--- Dataset entries Enclosed Below ---

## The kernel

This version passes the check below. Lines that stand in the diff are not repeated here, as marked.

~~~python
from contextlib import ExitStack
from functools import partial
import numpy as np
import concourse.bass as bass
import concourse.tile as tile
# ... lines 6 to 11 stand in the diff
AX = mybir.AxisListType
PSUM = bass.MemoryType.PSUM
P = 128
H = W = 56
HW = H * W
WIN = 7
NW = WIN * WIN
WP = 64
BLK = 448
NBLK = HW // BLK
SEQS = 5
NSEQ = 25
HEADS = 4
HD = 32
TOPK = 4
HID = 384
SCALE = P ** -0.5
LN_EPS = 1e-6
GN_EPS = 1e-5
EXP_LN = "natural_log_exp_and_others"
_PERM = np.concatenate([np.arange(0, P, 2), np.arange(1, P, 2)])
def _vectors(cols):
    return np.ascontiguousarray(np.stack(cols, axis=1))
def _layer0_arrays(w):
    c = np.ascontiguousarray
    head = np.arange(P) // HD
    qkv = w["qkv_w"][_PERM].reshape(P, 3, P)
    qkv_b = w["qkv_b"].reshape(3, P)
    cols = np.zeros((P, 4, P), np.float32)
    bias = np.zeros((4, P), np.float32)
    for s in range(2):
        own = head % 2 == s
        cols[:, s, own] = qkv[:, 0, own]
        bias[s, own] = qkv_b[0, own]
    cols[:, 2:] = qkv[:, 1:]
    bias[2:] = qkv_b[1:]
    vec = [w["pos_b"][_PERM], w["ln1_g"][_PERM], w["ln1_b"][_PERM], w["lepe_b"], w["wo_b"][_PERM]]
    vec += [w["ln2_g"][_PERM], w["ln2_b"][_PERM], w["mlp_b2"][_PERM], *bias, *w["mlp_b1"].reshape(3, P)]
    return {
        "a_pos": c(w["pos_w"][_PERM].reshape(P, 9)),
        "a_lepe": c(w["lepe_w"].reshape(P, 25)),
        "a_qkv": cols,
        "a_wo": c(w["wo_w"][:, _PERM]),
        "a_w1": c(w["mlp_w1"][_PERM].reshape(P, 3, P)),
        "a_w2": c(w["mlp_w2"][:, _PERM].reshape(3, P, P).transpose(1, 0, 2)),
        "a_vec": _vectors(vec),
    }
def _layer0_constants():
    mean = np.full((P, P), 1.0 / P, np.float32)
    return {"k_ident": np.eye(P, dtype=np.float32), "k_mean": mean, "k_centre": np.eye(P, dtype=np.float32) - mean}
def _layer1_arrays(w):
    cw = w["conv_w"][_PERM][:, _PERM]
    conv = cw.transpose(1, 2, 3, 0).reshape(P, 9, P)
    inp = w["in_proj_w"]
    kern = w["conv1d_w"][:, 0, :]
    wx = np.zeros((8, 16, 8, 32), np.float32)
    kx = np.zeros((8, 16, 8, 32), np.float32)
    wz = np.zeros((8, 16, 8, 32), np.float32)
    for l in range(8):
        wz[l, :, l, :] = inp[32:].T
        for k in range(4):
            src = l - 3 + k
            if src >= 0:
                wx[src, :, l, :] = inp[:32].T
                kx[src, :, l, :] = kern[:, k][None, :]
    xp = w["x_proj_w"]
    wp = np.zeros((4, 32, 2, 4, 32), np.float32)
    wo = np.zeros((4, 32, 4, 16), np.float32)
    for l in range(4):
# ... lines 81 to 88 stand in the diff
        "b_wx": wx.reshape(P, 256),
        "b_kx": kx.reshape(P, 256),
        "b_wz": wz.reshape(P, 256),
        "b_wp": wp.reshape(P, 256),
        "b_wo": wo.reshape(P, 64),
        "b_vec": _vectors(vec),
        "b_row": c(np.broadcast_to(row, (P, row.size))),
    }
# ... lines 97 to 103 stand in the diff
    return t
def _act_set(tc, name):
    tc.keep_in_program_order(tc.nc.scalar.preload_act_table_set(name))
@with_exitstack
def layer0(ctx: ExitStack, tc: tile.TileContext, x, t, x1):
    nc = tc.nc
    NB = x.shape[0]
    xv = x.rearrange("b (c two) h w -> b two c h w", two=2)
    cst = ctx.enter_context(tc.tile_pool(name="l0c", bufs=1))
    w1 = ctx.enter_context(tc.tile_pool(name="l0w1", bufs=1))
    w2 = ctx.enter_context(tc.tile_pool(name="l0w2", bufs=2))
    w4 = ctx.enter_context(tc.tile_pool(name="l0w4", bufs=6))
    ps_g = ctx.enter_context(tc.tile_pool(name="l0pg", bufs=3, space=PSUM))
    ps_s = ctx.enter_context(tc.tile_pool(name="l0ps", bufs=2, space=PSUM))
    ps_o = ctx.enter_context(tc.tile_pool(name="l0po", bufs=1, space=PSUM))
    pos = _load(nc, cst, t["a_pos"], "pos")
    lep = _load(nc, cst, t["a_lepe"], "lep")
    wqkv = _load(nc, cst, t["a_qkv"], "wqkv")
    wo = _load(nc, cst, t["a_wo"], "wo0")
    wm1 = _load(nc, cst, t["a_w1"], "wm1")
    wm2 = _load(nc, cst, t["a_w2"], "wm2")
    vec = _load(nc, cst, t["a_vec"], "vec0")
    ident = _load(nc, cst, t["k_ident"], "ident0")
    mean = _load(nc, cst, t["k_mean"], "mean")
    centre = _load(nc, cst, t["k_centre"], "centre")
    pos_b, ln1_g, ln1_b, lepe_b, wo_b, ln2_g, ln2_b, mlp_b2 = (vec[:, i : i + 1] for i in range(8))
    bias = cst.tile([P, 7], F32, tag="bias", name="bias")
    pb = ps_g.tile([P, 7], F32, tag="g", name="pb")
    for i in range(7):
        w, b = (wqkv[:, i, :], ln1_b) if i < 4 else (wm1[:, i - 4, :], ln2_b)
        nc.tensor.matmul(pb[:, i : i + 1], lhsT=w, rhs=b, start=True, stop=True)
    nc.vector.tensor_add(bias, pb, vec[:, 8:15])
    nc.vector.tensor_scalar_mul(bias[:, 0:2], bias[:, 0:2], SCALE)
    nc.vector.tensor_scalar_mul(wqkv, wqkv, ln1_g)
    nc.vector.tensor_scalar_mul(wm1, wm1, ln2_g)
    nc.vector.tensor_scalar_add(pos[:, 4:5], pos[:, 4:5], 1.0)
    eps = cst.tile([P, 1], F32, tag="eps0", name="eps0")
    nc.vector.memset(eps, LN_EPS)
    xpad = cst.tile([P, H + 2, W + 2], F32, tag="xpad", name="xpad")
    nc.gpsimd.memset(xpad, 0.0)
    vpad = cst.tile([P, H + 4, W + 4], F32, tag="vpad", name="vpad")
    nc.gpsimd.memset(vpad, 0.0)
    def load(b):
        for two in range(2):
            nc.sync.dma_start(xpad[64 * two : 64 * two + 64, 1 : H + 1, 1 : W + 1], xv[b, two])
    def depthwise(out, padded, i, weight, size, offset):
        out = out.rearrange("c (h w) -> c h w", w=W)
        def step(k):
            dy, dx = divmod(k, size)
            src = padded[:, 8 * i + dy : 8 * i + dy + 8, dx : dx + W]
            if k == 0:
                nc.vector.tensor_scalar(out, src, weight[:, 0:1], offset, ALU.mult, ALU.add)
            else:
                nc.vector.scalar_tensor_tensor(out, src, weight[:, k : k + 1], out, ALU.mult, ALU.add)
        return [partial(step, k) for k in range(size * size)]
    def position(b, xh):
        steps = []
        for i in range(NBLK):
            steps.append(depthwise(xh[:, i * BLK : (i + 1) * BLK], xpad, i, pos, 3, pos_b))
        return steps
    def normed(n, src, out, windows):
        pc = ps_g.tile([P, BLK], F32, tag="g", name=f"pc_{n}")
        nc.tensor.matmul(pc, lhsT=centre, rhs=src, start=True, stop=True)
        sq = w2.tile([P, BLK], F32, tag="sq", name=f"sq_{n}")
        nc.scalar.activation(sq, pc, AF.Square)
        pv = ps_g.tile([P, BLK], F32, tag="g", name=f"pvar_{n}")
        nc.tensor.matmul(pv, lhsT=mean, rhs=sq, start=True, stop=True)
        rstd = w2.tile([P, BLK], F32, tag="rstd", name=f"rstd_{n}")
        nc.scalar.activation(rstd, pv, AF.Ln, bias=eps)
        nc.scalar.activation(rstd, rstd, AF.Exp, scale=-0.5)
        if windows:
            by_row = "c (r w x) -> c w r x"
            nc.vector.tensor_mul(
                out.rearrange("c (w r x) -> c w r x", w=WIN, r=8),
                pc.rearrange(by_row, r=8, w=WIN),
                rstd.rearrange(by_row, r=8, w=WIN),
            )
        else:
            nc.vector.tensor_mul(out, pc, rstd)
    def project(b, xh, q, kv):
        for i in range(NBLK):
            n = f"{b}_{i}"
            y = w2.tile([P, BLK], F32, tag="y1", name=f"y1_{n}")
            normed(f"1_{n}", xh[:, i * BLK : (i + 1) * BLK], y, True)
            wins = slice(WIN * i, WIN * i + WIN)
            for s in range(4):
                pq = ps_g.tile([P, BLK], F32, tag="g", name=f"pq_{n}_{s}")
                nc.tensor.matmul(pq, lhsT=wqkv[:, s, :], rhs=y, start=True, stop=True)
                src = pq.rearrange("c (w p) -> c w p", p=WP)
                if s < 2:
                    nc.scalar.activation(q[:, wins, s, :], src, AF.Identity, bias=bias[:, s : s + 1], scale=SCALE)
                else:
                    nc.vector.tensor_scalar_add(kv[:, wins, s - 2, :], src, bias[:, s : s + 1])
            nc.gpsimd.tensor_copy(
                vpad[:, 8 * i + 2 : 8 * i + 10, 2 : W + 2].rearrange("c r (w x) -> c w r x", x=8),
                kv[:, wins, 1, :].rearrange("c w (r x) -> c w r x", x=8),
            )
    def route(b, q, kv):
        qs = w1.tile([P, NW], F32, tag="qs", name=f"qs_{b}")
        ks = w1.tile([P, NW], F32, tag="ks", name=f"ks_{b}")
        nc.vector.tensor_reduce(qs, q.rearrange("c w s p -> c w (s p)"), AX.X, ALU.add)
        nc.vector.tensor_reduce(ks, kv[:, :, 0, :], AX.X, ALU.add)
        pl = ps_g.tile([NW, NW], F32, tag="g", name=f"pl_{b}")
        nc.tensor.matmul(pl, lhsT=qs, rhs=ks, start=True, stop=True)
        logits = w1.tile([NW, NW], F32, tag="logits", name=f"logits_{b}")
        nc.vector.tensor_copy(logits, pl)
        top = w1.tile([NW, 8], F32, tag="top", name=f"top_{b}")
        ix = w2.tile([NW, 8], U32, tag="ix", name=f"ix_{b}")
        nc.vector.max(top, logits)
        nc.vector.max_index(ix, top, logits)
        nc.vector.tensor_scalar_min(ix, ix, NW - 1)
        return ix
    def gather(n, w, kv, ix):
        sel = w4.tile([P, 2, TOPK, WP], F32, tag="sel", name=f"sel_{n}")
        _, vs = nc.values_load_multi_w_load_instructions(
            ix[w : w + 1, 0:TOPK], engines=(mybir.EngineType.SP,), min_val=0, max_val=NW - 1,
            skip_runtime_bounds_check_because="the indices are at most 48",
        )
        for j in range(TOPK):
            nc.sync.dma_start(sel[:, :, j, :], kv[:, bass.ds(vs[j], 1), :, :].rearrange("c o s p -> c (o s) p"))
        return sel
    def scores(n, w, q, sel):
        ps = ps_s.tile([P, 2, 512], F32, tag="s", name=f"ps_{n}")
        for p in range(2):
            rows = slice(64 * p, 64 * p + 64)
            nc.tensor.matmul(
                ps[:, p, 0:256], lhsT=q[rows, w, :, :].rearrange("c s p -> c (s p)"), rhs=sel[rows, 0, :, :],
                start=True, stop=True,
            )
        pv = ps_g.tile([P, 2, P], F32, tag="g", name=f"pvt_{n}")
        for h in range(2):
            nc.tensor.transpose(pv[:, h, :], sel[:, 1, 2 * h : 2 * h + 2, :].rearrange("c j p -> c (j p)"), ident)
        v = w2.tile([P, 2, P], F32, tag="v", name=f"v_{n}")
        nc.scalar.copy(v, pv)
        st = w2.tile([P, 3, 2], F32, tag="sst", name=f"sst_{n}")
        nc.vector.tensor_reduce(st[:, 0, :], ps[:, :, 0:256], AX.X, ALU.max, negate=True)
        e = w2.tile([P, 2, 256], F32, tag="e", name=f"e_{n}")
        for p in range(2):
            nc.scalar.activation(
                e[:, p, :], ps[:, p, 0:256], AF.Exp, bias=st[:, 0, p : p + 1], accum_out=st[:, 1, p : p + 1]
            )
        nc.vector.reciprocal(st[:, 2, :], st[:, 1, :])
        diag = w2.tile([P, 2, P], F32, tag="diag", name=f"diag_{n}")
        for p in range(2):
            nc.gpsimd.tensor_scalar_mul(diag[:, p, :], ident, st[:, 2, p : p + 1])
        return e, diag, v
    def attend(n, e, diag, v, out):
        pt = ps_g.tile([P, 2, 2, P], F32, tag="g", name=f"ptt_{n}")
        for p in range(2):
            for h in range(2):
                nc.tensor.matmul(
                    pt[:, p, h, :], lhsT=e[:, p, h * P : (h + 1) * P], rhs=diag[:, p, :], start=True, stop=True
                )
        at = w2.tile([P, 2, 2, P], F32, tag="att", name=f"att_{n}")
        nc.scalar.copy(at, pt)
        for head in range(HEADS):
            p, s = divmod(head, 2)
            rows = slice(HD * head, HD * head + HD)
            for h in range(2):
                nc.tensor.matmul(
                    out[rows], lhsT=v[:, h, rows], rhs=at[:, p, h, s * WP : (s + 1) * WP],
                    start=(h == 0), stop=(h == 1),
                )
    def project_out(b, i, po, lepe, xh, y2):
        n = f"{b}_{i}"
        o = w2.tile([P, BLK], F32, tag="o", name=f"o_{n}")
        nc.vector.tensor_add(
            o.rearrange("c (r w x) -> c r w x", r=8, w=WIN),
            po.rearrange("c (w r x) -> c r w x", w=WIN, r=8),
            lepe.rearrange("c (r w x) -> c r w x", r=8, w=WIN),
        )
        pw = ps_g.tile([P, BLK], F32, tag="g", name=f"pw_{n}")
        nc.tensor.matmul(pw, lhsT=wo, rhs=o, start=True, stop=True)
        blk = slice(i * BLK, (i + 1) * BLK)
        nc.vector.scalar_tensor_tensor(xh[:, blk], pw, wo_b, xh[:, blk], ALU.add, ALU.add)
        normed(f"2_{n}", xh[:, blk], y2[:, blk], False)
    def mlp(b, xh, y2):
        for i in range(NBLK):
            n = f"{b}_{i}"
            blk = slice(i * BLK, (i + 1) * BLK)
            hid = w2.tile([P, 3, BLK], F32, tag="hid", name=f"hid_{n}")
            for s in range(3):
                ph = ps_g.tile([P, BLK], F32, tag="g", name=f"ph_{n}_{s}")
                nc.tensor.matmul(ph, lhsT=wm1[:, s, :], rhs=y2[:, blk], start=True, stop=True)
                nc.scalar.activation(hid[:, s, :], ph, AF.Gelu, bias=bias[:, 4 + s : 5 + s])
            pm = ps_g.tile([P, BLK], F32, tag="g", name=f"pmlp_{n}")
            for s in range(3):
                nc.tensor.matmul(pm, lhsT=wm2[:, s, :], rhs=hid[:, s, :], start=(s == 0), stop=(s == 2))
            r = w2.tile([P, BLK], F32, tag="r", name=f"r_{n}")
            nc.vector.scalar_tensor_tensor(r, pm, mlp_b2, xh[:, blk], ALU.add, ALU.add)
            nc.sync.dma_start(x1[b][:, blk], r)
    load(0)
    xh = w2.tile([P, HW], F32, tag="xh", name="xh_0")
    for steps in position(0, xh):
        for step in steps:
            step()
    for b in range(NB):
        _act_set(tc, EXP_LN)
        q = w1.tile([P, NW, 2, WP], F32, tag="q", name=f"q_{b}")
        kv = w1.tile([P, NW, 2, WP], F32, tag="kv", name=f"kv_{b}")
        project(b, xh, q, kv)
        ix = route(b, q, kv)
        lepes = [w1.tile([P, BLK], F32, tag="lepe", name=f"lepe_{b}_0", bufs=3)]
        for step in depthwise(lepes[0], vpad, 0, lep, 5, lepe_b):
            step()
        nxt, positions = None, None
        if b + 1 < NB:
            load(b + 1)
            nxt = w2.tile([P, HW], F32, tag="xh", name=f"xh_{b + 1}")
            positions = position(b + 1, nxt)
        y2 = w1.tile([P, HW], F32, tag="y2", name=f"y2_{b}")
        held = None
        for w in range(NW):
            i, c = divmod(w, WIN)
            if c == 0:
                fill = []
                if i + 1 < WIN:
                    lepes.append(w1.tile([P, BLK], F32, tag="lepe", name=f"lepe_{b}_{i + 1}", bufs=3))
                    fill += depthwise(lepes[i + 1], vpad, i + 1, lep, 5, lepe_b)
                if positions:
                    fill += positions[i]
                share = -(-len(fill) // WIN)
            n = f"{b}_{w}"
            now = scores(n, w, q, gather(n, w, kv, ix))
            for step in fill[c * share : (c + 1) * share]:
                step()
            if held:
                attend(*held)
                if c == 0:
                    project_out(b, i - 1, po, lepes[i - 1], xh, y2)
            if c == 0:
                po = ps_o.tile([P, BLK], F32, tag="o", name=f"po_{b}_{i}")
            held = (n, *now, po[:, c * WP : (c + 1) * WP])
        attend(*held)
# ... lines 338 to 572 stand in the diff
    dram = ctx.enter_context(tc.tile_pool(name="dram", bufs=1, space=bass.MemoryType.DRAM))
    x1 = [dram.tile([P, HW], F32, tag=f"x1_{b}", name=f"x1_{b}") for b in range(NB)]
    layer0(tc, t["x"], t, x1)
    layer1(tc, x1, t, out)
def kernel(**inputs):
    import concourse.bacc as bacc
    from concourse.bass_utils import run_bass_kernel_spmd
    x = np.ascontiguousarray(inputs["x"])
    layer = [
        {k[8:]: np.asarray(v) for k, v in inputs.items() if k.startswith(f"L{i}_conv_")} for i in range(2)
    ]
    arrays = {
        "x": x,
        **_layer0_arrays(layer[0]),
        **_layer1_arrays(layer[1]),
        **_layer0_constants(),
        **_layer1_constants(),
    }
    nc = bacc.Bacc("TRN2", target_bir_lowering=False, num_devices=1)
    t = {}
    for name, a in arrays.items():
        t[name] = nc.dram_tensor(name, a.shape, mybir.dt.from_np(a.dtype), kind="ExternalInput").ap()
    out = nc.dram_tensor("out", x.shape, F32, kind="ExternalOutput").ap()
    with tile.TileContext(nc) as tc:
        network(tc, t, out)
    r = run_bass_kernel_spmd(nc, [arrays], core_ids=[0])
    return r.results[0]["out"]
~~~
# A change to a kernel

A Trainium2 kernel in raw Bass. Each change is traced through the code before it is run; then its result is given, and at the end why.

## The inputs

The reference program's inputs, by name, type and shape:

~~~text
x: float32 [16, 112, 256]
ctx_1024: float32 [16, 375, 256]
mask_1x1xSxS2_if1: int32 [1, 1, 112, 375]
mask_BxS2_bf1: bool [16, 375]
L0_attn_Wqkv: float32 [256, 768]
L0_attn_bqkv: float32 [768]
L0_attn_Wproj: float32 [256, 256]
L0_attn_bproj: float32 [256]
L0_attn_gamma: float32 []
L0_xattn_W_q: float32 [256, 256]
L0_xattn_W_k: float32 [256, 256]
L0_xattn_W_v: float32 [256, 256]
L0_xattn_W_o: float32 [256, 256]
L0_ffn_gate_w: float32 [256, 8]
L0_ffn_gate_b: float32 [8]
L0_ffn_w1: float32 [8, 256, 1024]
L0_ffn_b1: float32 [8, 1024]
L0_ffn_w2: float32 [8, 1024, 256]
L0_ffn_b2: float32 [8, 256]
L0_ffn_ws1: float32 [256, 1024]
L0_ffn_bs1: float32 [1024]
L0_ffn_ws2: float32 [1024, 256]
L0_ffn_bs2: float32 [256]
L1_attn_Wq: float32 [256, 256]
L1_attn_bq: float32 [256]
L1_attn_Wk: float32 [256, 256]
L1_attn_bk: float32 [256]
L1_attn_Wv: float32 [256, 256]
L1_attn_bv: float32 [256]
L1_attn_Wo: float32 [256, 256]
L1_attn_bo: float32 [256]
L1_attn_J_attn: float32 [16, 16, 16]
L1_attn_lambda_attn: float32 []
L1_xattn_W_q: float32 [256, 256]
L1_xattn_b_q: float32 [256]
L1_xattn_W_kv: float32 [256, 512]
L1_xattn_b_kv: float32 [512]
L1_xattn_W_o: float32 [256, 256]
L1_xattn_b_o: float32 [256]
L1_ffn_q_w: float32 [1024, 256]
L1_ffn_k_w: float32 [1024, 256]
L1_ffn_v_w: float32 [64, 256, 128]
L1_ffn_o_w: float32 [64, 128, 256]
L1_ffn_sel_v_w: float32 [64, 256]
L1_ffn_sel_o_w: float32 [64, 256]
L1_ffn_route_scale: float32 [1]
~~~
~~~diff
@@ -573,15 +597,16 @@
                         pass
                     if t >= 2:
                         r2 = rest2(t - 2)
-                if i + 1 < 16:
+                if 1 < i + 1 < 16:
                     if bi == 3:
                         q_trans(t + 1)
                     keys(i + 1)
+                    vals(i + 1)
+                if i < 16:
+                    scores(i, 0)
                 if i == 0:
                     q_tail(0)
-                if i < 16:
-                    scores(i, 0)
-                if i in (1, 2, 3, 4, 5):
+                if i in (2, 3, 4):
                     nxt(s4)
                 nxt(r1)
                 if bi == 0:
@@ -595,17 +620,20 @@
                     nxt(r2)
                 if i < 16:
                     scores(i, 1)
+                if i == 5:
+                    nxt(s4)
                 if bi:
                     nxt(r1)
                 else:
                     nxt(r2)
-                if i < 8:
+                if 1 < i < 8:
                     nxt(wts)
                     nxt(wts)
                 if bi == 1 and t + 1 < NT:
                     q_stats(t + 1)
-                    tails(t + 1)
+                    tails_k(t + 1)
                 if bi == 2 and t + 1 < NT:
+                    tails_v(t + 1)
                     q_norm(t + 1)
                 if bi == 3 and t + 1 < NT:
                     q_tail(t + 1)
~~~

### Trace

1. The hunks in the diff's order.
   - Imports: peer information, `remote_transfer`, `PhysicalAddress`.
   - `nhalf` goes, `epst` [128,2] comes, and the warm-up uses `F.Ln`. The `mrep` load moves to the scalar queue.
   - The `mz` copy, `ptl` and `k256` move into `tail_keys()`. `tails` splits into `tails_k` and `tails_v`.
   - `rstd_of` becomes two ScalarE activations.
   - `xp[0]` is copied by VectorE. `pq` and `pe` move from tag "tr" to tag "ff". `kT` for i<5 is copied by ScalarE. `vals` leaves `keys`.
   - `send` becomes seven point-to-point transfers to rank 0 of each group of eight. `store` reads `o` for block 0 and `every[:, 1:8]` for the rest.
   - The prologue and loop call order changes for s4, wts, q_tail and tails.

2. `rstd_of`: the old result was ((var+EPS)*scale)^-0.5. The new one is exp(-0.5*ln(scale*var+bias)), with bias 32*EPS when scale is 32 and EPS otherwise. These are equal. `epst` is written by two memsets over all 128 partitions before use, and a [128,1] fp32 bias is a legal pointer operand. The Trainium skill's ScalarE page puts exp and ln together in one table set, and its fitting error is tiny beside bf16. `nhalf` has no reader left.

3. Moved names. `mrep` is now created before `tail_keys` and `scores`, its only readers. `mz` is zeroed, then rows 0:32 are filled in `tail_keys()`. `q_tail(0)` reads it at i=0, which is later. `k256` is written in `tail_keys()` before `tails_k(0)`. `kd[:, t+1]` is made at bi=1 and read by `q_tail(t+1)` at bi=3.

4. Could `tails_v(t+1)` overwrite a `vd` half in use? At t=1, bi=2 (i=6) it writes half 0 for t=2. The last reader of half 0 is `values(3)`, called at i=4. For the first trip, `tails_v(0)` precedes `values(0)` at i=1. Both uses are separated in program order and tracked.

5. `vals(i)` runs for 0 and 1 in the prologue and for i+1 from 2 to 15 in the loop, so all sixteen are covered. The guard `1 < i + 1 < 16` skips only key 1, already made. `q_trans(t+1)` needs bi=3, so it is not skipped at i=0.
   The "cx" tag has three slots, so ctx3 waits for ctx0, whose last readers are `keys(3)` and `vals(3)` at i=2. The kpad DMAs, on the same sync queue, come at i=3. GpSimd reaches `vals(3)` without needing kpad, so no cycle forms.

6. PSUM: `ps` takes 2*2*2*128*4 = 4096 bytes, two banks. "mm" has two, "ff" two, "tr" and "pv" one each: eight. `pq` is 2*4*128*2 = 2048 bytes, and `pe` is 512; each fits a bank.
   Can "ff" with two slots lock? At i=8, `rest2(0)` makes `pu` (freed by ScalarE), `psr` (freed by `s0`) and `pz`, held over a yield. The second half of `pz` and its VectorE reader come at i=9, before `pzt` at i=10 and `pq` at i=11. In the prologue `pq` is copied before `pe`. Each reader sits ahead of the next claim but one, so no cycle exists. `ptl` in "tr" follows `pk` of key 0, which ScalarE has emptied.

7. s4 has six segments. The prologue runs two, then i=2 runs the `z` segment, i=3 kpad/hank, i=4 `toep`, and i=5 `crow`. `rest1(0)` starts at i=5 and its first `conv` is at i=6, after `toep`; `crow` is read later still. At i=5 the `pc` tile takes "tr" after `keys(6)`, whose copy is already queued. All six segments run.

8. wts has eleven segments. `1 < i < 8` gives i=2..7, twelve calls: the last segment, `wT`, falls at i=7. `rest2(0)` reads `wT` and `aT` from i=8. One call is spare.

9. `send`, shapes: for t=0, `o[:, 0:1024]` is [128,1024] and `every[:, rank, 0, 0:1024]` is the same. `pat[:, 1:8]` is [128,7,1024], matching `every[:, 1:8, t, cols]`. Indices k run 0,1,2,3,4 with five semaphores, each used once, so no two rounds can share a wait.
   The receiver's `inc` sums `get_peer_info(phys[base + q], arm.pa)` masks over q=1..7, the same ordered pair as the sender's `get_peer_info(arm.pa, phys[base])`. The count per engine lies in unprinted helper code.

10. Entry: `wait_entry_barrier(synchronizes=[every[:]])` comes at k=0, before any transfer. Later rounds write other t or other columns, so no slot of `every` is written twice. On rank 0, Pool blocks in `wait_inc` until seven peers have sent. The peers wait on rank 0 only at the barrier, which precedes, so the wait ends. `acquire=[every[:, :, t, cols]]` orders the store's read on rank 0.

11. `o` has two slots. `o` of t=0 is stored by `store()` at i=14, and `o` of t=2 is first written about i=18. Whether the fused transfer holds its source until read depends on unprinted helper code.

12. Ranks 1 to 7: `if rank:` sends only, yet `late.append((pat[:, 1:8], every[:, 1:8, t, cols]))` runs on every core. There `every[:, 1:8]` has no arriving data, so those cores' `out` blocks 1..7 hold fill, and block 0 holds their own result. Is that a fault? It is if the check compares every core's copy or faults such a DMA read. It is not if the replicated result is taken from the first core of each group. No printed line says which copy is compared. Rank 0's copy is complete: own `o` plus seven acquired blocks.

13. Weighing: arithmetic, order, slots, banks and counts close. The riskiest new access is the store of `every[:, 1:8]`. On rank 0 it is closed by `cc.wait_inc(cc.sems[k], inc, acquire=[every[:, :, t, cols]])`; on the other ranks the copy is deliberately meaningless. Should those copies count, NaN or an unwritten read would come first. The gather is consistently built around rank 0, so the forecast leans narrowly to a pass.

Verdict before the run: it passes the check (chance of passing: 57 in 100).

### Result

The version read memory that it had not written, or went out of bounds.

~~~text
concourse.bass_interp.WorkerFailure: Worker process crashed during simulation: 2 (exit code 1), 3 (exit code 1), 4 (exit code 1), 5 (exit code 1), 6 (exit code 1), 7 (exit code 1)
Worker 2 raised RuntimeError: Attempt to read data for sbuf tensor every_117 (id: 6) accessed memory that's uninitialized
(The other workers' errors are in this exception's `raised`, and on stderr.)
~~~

--- End of Enclosed Dataset entries ---

Work to complete
Taking the lines above, repeat exactly those from the line that contains "in unprinted helper code." through the line that contains "read on rank 0.", and both of those lines as well. Include nothing else.

Exercise result
   The receiver's `inc` sums `get_peer_info(phys[base + q], arm.pa)` masks over q=1..7, the same ordered pair as the sender's `get_peer_info(arm.pa, phys[base])`. The count per engine lies in unprinted helper code.

10. Entry: `wait_entry_barrier(synchronizes=[every[:]])` comes at k=0, before any transfer. Later rounds write other t or other columns, so no slot of `every` is written twice. On rank 0, Pool blocks in `wait_inc` until seven peers have sent. The peers wait on rank 0 only at the barrier, which precedes, so the wait ends. `acquire=[every[:, :, t, cols]]` orders the store's read on rank 0.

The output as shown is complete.